Look over the listing below and say how many of its lines include the string "trip"; give no more than that number.

- RECORDS FOR THE EXERCISE
+-------+
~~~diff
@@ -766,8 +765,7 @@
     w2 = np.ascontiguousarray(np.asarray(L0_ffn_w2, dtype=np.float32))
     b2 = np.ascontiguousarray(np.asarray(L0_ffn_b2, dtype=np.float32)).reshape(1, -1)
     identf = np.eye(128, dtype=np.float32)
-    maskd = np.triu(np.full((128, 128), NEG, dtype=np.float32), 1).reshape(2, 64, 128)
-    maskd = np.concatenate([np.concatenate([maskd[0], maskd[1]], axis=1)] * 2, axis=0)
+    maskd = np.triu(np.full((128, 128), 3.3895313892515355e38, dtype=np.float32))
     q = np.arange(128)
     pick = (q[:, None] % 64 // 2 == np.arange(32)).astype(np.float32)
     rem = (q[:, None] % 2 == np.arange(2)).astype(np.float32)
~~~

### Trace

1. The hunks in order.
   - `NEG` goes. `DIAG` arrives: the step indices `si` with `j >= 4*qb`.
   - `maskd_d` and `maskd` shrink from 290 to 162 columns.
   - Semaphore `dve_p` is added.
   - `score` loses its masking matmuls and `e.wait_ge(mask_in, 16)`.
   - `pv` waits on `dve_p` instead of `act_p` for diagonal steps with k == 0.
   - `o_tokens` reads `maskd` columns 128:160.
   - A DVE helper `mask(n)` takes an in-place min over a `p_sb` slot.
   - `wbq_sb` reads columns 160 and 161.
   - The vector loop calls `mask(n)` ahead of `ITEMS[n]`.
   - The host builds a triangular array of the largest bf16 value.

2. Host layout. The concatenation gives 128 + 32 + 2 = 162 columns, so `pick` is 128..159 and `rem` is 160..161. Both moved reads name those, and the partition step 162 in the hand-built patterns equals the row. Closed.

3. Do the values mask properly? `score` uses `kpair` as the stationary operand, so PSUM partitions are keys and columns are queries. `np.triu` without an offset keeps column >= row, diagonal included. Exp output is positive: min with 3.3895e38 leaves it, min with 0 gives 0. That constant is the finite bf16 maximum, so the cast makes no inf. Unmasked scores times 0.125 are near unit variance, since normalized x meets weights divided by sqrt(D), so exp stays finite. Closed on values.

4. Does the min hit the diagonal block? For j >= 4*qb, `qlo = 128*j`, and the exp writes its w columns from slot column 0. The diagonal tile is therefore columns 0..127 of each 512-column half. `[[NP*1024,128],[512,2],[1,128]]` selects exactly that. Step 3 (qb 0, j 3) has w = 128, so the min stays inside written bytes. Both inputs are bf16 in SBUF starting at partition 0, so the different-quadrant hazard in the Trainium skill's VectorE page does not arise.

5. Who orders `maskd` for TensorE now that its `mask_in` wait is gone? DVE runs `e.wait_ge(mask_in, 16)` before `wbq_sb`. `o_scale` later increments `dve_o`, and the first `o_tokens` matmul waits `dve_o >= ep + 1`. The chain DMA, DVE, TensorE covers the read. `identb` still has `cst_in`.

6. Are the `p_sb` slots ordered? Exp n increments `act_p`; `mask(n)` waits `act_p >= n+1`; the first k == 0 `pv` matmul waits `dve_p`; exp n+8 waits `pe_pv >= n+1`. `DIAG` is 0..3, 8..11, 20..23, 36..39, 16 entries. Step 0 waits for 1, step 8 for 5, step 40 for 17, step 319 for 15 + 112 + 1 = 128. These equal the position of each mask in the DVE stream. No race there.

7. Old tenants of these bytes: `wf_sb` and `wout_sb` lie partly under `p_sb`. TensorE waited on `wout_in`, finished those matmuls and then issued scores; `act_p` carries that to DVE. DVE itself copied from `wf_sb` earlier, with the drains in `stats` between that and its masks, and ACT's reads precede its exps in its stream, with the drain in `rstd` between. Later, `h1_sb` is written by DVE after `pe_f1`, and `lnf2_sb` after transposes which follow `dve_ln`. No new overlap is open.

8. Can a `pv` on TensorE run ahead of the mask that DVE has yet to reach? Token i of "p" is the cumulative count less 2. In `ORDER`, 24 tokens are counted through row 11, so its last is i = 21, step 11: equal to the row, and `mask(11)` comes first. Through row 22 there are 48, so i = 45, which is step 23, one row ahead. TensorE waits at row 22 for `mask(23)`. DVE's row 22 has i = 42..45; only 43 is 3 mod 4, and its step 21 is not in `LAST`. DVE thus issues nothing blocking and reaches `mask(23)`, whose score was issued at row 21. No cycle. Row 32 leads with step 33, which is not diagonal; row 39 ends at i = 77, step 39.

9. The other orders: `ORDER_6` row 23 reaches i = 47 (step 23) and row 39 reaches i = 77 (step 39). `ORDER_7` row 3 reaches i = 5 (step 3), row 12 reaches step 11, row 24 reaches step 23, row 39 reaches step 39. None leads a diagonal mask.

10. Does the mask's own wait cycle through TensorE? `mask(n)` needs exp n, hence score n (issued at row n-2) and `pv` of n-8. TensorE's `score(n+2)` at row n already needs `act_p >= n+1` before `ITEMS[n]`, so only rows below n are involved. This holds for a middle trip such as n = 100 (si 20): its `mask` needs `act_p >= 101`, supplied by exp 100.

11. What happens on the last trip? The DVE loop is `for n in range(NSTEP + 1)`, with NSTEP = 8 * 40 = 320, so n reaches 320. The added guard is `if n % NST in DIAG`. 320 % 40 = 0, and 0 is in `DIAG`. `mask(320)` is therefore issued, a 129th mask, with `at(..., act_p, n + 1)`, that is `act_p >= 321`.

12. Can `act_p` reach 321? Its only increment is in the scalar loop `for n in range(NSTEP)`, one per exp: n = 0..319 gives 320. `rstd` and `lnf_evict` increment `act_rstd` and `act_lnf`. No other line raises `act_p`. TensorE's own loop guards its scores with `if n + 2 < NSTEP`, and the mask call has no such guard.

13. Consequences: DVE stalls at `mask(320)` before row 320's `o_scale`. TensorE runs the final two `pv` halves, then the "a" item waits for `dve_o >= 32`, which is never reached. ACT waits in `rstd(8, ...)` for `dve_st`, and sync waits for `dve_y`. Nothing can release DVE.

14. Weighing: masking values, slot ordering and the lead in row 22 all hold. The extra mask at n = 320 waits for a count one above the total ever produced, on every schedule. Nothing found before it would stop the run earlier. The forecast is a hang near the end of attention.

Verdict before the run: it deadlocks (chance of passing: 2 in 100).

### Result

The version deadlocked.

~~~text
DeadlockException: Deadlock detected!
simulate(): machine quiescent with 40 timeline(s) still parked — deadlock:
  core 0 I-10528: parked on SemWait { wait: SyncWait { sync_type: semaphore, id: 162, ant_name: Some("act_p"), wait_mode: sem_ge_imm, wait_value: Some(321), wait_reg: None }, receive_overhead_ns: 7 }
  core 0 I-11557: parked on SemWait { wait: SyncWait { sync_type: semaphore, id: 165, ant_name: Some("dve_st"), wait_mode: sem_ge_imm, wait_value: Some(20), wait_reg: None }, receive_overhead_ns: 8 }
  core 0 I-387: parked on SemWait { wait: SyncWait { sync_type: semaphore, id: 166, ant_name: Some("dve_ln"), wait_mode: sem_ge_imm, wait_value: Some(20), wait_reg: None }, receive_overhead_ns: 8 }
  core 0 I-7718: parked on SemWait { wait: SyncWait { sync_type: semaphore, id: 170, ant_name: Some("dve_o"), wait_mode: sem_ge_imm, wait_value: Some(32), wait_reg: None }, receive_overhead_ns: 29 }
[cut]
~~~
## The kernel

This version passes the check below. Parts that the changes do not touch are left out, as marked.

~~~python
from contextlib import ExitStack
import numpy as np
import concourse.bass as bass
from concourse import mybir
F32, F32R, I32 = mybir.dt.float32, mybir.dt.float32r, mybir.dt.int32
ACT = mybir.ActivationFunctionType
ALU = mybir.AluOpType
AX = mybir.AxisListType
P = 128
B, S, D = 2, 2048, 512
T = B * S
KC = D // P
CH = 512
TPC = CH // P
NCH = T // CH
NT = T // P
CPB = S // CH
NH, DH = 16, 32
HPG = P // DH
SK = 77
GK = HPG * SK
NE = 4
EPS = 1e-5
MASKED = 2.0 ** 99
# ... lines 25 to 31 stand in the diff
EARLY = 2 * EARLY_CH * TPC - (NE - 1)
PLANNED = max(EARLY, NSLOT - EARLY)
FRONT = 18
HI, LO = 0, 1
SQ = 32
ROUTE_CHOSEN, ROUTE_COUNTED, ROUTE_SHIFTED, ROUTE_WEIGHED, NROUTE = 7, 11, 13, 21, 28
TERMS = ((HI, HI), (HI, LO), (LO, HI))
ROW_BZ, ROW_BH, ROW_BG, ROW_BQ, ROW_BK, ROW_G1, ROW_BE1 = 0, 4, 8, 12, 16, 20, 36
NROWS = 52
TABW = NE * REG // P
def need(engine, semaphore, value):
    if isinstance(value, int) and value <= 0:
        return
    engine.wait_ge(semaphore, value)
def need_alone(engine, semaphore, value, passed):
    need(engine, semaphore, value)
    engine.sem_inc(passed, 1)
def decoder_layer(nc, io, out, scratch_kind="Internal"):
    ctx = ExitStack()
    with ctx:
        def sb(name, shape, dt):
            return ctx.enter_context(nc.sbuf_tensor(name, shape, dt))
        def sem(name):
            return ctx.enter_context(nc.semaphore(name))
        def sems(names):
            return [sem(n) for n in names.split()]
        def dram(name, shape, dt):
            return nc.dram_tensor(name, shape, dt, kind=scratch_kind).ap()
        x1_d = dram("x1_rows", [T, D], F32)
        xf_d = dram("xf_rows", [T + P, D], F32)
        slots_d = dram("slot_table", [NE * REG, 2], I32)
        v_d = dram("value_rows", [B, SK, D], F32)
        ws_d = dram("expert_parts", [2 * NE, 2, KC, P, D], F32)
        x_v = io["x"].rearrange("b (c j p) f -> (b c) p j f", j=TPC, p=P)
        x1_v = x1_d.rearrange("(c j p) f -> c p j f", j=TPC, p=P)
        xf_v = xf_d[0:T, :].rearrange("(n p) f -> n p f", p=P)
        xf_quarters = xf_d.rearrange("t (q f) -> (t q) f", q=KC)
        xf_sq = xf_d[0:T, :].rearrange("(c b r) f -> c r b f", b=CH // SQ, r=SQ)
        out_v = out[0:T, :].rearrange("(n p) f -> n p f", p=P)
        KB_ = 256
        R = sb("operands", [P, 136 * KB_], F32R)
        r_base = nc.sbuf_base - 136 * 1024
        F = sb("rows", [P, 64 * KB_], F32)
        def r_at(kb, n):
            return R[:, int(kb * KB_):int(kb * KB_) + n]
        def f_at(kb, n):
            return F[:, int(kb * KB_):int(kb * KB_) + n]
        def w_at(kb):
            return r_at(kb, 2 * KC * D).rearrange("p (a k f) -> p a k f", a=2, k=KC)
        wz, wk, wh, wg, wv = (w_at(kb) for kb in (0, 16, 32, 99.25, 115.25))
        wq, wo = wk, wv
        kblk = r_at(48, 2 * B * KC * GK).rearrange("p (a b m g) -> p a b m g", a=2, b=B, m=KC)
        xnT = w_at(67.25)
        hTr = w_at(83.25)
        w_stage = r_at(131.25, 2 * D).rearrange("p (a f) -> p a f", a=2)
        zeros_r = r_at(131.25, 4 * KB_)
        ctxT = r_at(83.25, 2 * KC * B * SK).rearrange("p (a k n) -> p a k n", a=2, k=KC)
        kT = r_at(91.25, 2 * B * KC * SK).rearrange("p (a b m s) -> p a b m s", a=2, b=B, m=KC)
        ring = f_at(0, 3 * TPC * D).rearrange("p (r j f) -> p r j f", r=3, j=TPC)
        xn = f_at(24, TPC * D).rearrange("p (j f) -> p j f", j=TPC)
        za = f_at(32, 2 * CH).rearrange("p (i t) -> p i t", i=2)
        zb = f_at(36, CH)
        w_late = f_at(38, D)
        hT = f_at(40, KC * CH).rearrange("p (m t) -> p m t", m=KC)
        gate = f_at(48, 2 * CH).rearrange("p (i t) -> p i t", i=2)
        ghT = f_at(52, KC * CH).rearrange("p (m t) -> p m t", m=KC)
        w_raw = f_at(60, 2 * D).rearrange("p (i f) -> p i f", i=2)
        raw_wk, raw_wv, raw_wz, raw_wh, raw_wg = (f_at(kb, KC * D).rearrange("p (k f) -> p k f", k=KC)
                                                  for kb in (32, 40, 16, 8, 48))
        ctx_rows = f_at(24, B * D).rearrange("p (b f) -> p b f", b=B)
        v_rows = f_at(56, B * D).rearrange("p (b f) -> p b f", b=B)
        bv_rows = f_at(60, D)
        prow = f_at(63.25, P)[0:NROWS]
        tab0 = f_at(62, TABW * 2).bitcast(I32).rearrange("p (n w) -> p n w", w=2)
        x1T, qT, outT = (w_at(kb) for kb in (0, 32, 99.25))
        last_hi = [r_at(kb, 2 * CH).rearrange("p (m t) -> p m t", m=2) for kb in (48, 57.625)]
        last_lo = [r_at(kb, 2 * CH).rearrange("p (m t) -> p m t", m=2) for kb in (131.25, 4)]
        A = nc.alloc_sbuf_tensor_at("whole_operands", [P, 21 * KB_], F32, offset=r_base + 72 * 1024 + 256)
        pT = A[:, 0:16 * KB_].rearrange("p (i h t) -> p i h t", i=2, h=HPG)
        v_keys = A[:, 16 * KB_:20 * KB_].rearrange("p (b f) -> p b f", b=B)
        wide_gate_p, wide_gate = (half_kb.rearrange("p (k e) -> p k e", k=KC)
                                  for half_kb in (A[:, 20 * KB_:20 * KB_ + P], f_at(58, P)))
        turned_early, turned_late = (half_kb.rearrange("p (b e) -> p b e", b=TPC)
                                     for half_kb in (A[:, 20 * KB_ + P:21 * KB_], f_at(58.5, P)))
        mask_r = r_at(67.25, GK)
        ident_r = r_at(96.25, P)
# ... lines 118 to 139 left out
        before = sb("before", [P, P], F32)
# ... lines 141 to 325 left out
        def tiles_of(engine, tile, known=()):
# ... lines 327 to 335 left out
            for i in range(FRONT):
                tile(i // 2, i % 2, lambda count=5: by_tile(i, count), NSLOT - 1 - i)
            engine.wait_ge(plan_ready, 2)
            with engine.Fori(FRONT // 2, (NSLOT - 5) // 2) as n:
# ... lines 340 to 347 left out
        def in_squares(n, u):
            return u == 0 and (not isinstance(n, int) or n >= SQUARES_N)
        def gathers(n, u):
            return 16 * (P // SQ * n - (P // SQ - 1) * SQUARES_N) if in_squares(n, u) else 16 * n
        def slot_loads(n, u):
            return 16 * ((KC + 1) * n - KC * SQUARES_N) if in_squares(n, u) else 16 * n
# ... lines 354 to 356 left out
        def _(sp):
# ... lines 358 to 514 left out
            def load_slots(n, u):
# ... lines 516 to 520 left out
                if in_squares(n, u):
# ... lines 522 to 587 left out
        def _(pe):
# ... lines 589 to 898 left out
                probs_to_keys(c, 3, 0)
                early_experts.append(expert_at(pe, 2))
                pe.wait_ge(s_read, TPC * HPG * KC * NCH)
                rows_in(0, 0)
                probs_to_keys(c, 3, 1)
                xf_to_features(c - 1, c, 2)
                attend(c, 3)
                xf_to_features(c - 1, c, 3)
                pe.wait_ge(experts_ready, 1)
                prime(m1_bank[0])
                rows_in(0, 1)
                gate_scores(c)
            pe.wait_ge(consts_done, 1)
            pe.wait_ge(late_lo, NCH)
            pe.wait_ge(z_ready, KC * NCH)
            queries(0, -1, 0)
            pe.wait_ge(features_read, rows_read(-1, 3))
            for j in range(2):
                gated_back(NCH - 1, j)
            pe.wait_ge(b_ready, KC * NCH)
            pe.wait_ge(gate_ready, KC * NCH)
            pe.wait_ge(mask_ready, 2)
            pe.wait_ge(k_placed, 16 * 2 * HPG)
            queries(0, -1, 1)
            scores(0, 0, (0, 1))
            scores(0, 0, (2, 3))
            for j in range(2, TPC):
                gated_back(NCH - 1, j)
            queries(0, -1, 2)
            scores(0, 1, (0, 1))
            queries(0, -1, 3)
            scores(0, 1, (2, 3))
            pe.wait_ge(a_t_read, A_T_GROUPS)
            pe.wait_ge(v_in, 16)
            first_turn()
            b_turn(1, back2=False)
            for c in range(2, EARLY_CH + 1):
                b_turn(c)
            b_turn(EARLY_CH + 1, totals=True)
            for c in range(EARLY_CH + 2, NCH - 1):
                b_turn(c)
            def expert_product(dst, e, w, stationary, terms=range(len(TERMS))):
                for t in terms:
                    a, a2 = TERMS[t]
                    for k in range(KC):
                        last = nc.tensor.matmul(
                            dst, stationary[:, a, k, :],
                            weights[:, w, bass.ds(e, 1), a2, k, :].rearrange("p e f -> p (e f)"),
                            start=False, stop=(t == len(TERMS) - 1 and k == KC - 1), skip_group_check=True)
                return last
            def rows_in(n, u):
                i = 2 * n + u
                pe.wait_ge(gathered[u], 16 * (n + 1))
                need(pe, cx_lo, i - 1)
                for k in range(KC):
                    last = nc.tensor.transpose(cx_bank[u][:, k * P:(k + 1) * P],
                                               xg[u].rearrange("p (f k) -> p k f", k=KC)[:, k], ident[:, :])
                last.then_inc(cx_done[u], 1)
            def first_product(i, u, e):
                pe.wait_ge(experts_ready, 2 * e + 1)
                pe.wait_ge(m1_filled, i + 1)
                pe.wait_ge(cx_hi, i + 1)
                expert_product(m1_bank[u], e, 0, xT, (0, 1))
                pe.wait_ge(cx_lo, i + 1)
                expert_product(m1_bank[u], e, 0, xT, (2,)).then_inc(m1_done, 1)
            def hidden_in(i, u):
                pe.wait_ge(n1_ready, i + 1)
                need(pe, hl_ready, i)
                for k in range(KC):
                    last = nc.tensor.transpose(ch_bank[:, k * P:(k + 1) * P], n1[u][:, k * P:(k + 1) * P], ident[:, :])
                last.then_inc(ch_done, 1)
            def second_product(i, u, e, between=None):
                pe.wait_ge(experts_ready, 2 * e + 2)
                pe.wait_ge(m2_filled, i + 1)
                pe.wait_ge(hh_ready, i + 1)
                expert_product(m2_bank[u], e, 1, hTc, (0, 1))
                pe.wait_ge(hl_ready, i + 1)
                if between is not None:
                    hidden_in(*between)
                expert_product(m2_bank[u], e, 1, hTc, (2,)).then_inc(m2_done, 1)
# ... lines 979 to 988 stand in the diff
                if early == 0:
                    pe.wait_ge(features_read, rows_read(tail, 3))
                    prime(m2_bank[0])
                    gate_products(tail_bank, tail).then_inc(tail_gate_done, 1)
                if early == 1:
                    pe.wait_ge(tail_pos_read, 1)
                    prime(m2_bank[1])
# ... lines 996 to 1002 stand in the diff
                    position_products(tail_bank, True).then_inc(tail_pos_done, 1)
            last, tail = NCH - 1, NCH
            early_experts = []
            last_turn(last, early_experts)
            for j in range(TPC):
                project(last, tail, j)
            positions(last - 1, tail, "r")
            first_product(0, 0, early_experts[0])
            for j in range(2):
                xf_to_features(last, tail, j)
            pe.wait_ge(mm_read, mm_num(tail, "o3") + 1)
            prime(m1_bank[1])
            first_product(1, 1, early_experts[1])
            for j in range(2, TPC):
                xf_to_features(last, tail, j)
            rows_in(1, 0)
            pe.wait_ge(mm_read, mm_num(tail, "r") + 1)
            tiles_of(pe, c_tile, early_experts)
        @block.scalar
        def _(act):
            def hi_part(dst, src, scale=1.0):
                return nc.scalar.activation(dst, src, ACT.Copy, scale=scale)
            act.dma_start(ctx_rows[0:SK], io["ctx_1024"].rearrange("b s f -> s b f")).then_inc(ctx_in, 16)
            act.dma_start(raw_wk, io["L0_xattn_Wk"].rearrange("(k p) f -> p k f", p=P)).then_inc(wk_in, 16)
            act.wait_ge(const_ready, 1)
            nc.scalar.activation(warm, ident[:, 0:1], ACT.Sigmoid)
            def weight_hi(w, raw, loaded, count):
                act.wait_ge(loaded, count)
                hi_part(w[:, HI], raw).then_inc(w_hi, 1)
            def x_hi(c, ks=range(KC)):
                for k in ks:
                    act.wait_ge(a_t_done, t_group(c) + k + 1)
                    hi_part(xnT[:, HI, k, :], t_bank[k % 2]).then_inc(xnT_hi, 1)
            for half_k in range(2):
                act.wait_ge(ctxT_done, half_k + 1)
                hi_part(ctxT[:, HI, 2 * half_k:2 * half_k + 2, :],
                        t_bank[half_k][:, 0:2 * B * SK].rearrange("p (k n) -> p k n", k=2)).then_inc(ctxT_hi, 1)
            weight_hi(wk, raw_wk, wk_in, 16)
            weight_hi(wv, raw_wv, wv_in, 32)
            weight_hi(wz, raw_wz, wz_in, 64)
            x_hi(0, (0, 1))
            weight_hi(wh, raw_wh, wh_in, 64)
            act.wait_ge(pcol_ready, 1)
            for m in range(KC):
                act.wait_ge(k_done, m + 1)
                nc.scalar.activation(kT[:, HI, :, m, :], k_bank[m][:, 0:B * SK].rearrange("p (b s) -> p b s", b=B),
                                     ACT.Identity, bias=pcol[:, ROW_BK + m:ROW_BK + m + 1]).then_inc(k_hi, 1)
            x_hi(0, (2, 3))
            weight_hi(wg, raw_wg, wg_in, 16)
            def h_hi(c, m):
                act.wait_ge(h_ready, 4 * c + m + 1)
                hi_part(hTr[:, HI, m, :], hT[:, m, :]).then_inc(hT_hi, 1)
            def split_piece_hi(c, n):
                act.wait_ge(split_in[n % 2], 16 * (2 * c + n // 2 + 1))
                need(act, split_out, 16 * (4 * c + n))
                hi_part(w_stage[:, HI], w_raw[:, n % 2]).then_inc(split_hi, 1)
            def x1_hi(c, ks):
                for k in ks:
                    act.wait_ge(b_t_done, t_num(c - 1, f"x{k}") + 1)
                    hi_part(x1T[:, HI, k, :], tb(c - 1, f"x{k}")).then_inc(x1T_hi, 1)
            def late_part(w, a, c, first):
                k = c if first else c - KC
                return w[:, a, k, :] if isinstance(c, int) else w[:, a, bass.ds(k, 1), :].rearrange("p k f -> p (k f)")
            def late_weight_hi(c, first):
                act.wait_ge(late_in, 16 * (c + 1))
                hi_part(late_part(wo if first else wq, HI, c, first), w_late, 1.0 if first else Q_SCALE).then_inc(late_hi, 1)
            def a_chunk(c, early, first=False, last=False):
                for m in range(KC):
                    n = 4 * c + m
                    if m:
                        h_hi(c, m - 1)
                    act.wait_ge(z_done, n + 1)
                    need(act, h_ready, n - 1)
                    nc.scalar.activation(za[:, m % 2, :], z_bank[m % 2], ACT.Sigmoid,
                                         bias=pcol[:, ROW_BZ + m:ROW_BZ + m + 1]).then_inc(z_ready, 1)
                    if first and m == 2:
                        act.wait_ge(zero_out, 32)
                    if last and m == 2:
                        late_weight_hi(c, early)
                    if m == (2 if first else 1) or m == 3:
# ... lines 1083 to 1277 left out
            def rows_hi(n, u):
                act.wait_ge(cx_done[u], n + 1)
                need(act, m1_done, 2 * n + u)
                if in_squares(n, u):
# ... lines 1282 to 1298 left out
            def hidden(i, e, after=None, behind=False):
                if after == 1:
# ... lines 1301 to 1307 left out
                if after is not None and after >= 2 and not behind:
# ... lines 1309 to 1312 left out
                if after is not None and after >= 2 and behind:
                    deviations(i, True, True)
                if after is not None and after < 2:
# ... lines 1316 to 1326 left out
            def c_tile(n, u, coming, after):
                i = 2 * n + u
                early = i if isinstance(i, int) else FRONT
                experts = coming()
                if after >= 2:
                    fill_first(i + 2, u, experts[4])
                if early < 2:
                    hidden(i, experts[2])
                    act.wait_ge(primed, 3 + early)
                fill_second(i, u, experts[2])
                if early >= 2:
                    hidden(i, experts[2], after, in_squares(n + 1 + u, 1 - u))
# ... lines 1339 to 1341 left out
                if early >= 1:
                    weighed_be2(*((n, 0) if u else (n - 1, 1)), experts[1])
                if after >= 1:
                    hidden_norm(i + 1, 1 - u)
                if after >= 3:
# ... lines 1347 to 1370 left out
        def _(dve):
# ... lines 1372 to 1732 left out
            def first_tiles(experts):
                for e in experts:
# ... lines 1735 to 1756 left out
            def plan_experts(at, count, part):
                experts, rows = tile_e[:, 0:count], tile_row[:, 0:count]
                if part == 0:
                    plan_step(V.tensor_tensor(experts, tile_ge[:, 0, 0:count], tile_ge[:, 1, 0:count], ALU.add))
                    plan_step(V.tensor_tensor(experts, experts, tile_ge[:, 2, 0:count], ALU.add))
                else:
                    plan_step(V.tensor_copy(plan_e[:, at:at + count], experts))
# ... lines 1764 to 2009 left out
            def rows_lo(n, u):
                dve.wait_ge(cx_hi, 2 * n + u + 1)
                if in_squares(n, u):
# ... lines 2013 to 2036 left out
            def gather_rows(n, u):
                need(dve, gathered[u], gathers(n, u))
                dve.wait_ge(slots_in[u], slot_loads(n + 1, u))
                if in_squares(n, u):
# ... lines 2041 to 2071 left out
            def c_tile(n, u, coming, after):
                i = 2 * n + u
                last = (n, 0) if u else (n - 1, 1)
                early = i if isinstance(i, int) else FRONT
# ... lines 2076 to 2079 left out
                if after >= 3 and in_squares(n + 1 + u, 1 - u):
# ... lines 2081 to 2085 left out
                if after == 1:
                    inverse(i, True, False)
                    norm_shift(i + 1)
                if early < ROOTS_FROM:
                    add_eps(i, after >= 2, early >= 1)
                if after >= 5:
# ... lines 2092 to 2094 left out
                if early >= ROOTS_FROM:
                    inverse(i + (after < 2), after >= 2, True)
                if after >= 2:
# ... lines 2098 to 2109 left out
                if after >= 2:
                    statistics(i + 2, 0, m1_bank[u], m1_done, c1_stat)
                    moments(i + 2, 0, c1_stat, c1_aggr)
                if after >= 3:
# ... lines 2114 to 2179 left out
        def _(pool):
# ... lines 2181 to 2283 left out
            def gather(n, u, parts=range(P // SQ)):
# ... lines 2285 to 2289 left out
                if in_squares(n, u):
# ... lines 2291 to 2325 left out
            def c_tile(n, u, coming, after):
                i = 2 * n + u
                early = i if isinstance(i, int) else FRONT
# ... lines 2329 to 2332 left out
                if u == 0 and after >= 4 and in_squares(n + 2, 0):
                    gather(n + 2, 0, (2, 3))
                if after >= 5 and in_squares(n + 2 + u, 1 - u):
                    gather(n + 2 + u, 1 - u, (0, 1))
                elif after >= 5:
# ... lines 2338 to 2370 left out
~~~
+-------+
- ANSWER TO THIS PROBLEM
2